The real issue, according to Overstreet, is that because clinical trials target a minor subset of the population, uniquely chosen for their homogeneous qualities to demonstrate some results of efficacy and safety, they do not in fact provide information commensurate with the emphasis currently placed on them. “It’s only after spending your billion dollars and ten years testing in limited clinical trials,” says Overstreet, “that you then get to understand if you really have a blockbuster, or a drug that will have label changes that drop anticipated prescriptions in half.”

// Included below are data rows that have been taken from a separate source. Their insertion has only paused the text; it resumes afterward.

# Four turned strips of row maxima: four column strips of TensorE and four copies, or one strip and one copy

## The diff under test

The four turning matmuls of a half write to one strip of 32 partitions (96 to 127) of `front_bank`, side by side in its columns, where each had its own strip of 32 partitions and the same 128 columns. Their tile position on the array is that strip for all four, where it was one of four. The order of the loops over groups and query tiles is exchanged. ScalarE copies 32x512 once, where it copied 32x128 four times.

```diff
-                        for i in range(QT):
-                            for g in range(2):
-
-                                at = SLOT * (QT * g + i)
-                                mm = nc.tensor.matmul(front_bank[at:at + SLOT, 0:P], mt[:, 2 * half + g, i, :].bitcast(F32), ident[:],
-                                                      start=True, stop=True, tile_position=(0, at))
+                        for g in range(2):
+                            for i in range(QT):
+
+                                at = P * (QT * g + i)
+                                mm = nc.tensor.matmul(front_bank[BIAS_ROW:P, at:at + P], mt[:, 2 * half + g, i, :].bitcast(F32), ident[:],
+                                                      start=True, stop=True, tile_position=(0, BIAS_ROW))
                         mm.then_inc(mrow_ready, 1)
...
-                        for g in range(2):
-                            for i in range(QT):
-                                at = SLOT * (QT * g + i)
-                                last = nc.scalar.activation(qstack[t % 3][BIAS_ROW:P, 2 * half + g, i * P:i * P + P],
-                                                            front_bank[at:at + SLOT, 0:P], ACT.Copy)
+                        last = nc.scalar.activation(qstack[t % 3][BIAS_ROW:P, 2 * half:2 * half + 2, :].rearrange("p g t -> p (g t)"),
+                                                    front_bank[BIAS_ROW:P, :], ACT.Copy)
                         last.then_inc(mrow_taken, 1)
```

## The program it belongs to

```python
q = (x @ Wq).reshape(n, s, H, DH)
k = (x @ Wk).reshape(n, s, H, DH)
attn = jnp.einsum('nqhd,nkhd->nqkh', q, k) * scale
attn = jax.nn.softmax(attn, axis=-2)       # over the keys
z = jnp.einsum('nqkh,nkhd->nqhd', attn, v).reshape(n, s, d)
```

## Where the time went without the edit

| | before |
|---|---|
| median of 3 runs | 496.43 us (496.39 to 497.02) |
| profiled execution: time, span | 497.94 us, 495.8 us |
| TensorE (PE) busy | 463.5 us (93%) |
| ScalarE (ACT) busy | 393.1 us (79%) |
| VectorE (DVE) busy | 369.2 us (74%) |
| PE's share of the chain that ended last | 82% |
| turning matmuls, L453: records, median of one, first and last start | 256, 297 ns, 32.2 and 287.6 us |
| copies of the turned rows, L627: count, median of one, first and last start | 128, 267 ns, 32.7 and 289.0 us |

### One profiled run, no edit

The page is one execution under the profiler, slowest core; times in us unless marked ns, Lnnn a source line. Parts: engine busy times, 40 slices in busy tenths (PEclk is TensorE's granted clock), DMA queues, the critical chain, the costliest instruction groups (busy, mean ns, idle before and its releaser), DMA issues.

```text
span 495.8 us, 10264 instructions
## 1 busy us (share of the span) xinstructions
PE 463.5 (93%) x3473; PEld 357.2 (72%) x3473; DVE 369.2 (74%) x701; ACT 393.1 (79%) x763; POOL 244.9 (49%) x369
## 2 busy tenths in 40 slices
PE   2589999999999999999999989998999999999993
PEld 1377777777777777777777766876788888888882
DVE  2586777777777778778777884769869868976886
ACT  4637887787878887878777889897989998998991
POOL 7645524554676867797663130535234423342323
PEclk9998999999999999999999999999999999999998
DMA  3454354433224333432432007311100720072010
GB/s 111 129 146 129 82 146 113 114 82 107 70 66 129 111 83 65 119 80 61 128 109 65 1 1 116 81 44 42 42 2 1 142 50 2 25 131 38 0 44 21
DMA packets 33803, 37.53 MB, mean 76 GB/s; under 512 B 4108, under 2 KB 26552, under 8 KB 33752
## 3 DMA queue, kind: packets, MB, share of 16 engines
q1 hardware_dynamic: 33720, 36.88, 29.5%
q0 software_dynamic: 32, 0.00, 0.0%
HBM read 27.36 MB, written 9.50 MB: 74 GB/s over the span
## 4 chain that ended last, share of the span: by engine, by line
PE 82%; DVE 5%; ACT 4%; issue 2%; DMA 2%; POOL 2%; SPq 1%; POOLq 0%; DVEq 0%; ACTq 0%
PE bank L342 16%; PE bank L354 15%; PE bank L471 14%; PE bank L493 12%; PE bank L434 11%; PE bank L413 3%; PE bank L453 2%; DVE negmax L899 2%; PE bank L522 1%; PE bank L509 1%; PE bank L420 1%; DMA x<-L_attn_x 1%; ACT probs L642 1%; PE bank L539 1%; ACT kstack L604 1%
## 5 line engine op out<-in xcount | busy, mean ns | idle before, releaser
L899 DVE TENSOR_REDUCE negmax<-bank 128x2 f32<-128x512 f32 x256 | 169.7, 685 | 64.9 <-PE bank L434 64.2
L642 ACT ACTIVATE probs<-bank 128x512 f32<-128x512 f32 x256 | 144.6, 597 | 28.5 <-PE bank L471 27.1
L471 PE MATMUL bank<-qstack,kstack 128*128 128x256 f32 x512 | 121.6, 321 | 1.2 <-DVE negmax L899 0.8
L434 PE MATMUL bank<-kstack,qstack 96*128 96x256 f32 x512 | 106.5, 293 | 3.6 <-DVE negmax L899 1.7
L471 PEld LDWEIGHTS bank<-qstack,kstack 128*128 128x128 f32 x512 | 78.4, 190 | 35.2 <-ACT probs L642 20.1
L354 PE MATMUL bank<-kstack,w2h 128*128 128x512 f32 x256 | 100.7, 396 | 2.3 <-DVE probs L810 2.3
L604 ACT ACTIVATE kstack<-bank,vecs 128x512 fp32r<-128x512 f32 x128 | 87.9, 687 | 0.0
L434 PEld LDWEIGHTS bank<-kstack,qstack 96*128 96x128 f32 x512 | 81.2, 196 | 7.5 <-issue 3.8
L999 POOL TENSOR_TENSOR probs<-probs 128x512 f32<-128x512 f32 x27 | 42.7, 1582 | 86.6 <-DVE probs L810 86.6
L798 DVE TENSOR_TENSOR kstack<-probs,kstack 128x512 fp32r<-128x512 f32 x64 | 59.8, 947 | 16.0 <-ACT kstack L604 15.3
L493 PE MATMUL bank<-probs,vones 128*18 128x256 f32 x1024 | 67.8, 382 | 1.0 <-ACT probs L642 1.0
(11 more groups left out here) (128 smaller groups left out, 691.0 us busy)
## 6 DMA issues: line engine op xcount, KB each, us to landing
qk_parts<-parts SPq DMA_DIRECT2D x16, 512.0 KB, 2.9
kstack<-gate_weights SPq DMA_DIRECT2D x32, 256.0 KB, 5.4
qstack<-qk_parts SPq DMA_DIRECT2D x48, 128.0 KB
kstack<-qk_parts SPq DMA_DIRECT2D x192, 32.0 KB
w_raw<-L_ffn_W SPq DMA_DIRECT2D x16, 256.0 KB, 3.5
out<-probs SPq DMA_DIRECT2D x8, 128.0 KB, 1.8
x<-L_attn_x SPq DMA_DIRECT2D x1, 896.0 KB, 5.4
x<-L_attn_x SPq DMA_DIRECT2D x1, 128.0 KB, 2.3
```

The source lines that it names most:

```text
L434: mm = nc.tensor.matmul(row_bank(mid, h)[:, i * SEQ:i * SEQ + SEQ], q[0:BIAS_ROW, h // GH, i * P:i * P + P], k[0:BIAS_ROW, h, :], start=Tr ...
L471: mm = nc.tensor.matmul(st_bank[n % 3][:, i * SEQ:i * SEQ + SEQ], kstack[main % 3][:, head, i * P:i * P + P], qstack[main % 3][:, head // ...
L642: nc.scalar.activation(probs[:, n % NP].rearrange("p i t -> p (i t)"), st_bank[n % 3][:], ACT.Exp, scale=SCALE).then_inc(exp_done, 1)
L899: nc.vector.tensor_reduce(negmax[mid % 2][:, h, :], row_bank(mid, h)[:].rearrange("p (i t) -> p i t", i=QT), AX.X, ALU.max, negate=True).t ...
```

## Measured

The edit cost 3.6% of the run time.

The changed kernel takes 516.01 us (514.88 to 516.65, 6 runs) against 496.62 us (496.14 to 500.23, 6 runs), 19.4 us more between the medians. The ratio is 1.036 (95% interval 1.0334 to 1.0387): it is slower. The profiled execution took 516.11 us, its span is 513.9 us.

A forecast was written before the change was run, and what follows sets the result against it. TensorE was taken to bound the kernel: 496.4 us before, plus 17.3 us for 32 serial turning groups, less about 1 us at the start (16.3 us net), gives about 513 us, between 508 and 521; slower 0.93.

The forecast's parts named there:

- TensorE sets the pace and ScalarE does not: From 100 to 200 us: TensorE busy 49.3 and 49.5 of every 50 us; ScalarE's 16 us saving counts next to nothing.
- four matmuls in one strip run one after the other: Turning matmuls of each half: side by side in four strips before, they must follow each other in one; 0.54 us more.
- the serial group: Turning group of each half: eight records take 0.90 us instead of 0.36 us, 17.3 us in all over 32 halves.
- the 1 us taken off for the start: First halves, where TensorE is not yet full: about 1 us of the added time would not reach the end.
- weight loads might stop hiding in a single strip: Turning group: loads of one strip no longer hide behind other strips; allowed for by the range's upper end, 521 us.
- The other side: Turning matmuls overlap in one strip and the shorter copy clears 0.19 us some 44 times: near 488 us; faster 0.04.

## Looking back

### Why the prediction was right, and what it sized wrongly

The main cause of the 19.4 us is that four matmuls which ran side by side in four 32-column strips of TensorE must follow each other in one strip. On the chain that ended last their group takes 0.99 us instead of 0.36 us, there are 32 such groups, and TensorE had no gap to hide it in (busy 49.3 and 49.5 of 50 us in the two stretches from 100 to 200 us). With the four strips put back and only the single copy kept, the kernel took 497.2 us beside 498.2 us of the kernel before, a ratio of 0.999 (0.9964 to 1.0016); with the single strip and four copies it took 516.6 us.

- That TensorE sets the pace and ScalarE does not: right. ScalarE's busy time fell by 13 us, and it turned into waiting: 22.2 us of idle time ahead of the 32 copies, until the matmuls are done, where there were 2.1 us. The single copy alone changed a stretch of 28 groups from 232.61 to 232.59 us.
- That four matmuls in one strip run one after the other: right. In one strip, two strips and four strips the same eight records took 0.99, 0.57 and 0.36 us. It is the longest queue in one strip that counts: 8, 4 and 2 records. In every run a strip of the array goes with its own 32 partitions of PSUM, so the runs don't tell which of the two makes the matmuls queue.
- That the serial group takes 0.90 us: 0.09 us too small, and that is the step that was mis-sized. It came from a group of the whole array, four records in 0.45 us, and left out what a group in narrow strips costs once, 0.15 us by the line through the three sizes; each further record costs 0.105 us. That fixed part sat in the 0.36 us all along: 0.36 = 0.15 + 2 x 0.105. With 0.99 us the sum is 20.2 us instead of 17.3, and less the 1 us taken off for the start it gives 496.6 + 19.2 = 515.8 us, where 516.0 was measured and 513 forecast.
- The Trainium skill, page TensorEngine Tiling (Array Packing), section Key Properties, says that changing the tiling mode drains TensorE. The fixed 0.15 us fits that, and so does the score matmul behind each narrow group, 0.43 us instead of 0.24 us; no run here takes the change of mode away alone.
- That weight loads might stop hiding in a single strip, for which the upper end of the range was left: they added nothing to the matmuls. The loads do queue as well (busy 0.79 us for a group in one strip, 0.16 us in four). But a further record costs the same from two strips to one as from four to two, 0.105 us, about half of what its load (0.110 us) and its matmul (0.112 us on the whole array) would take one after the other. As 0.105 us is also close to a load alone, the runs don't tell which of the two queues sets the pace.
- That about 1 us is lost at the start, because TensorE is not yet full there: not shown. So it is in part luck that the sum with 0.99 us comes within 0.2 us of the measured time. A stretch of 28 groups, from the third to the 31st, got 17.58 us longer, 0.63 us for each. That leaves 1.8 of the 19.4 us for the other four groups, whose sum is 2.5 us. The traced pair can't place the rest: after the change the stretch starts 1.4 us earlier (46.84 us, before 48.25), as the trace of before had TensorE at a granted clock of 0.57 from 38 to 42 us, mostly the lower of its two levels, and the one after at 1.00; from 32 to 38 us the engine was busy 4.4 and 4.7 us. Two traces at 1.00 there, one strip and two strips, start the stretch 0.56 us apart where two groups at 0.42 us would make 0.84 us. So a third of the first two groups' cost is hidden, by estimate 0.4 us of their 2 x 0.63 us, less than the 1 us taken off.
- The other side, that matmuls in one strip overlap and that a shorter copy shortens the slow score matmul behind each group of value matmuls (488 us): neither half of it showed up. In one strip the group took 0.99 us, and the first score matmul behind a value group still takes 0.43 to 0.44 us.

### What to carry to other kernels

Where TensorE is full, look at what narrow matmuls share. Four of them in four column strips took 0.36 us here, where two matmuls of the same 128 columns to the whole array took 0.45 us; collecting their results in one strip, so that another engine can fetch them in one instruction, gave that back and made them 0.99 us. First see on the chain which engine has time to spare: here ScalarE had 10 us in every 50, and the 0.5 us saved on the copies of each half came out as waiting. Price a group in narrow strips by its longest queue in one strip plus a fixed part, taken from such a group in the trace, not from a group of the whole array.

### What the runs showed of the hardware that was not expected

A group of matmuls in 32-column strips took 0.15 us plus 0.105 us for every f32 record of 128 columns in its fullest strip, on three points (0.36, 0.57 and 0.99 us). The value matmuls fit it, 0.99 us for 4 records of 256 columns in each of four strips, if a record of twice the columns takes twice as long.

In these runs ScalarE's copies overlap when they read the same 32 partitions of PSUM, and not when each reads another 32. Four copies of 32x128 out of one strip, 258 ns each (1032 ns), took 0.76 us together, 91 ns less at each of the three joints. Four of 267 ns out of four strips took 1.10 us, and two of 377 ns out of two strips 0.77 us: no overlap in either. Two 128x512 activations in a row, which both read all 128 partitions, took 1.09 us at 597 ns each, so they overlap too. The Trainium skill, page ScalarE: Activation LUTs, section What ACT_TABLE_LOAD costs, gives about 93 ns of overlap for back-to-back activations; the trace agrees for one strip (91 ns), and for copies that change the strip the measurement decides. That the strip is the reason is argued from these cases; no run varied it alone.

“Let’s expedite the process to get drugs to market,” he says, “and then diligently track post-market surveillance in real-time, because that’s the ultimate clinical trial. The real-world, post-market data from millions of patients matters much more than the value of the results we ascribe to 3,000 people in a clinical trial. I am not saying we should forsake stage three altogether, but there has to be a way to get a drug to market quicker and less expensively.”

The process of change will not be easy. Even if the 21^st Century Cures Act and FDA actions are successful, Overstreet is concerned the healthcare system is not yet properly set up to adequately measure and then act upon the real-world safety data that would emerge once drugs come to market. AdverseEvents is one of the parties discussing with government agencies how best to monitor and use the data to inform decision-making at all levels of health care.

In theory at least, some of the time and money saved in getting to the market would be invested to track real-world costs, safety, and efficacy in real-time.  “I understand some may think this strategy would put patients at risk,” Overstreet says, “but we’re deluding ourselves if we think the current clinical trial process isn’t already doing that.”

A Solution In And Out Of The Clinic?

Overstreet’s position seems to address the various sides of the clinical trial discussion, and binds this front-end activity of the billion-dollar debate to the subsequent measurement of the real economic value, and safety, of new drugs.

First, it addresses those concerned that the expediting of trial-to-commercialization will negatively impact patient safety, including organizations such as the National Center for Health Research. Overstreet wants a new system precisely because the current one over-relies on clinical data that does not translate to post-commercialization patient safety or other realities; more will be done to systematically scrutinize real-world impact once drugs are widely dispensed. Second, it allows treatments to get to patients more quickly, a cry of patients and others that continues to grow. Also, with an accepted, expedited process and better safety monitoring, drug-makers would be less reticent to make exploratory drugs available to patients, particularly for orphan diseases where there is little or no current therapy. Third, the manifest mantra for measurement is implemented within a system of safety and efficacy that attaches real economic value throughout the entire healthcare system. Finally, all this might move us away from current arbitrary sentiments around the billion-dollar mark.